Let’s get real!
IT TOOK us an hour in the House of Representatives last week to decide who can ask questions and when (or really, if ) they should be answered. Everybody was vexed with each other, weary of the futility of the reciprocal mocking or had left the chamber to do more important things.
The Government, whether out of defensiveness or hubris, tries to protect ministers (especially Tufton) from the robust questioning that should be subject only to the presiding officer’s judgement on relevance and repetition.
The speaker, quite unlike his predecessor, has no correction for members of his own political side, reserving his bromides for the Opposition, while couching some of his language in unconvincing admonition of “all members”. The Standing Orders are archaic, but I doubt if the committee tasked with reviewing and renewing them has met for many a year. In the event, most questions remain long unanswered and motions not debated.
So broken is the system that after weeks, now dragging into months of obstinacy over who should chair, and after the matter was reportedly canvassed at Vale Royal, the standing committees of the House still have not been constituted. Clearly, the public doesn’t care or else they and the press would rise up against this weakening of democratic governance that thrives only on mutual respect and sturdy checks and balances.

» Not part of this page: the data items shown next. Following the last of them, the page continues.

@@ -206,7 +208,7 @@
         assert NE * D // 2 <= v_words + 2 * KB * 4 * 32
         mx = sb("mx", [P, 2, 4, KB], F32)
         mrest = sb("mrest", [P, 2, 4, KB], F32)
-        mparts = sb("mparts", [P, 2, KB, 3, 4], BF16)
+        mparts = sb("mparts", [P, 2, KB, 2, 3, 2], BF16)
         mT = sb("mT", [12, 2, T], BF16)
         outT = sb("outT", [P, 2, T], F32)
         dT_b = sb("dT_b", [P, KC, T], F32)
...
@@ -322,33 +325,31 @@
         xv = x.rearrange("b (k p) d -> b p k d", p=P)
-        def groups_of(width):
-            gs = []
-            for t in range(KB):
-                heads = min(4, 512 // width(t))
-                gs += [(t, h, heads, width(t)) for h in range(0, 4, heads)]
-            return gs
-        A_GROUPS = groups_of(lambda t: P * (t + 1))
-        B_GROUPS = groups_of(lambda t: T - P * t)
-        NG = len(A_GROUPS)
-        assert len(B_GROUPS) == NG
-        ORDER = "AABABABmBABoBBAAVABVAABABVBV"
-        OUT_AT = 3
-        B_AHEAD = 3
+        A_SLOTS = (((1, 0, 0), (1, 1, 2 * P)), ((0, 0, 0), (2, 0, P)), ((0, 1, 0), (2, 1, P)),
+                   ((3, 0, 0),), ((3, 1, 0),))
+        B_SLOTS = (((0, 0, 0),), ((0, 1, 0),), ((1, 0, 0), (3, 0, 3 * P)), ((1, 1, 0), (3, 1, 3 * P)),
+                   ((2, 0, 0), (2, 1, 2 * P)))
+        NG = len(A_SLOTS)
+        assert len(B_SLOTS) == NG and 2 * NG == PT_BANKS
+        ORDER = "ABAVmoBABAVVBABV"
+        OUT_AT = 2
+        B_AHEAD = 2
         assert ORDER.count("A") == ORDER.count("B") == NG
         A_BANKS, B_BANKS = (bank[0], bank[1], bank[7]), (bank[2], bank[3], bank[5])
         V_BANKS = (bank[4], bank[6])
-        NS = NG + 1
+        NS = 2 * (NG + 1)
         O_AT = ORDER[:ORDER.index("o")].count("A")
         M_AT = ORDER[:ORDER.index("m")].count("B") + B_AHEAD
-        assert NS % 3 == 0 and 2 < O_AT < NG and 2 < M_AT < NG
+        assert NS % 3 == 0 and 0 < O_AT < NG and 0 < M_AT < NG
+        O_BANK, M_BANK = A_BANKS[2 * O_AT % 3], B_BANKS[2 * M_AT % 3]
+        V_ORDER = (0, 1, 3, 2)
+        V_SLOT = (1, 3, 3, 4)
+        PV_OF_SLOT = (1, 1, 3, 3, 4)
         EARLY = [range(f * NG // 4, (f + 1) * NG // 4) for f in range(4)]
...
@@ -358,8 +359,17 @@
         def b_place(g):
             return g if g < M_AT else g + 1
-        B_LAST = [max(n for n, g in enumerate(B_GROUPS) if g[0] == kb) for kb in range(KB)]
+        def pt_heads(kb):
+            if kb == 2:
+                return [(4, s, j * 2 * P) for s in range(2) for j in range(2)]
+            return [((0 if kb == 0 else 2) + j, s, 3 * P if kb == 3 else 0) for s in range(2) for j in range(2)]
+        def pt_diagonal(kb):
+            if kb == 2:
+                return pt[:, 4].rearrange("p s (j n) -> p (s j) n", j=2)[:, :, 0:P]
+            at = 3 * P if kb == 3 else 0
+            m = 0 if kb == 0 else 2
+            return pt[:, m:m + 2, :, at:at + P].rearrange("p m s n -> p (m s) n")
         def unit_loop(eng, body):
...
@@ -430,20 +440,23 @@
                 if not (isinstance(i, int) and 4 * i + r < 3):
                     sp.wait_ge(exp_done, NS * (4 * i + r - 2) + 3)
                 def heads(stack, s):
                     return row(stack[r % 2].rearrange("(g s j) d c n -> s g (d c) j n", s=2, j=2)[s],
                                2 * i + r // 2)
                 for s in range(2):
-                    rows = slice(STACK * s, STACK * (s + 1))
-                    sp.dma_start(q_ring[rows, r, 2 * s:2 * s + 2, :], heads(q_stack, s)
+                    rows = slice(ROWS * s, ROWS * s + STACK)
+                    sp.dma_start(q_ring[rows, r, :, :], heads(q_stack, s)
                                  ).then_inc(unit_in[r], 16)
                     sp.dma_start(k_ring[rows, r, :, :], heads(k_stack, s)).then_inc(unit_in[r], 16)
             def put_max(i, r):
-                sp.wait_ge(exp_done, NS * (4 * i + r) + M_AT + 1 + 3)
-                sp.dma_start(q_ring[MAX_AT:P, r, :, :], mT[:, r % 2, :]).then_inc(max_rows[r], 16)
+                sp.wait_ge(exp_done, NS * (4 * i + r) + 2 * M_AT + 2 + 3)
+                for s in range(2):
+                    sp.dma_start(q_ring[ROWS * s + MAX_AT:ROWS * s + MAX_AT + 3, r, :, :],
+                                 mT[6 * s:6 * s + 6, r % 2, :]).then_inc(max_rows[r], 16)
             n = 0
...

Each week, the clerk announces the tabling of reports, sometimes several years in arrears, from public agencies and companies. You used to get a printed copy often filled with glossy self-promotion, but nowadays available only on Parliament’s website or in the library, which none of us bother to visit.
These reports are the only public accounting for billions of dollars of taxpayer funds and the assessment of significant state functions, yet they receive no systematic review and so the public bodies can continue to function at the whim of a minister or as virtual laws unto themselves.
This is both dangerous and irresponsible. Routinely, these reports ought to be carefully interrogated by relevant sector committees which, in turn, would report to the whole House. We say we are committed to public-sector rationalisation even as we fail to examine whether money is being wasted and productivity forfeited.
TWO SCARS
As the Sectoral Debate drags on, providing manna for the speechwriters and overload for the press, two other issues cry out for mention. The first is the ghoulish disrespect concerning the bodies of dead infants exposed to dogs near Victoria Jubilee LyingIn. Beyond how this could have happened and who ought to take responsibility for it, there is the deep issue of contempt for the human body, temple of spirit and life from conception to natural death.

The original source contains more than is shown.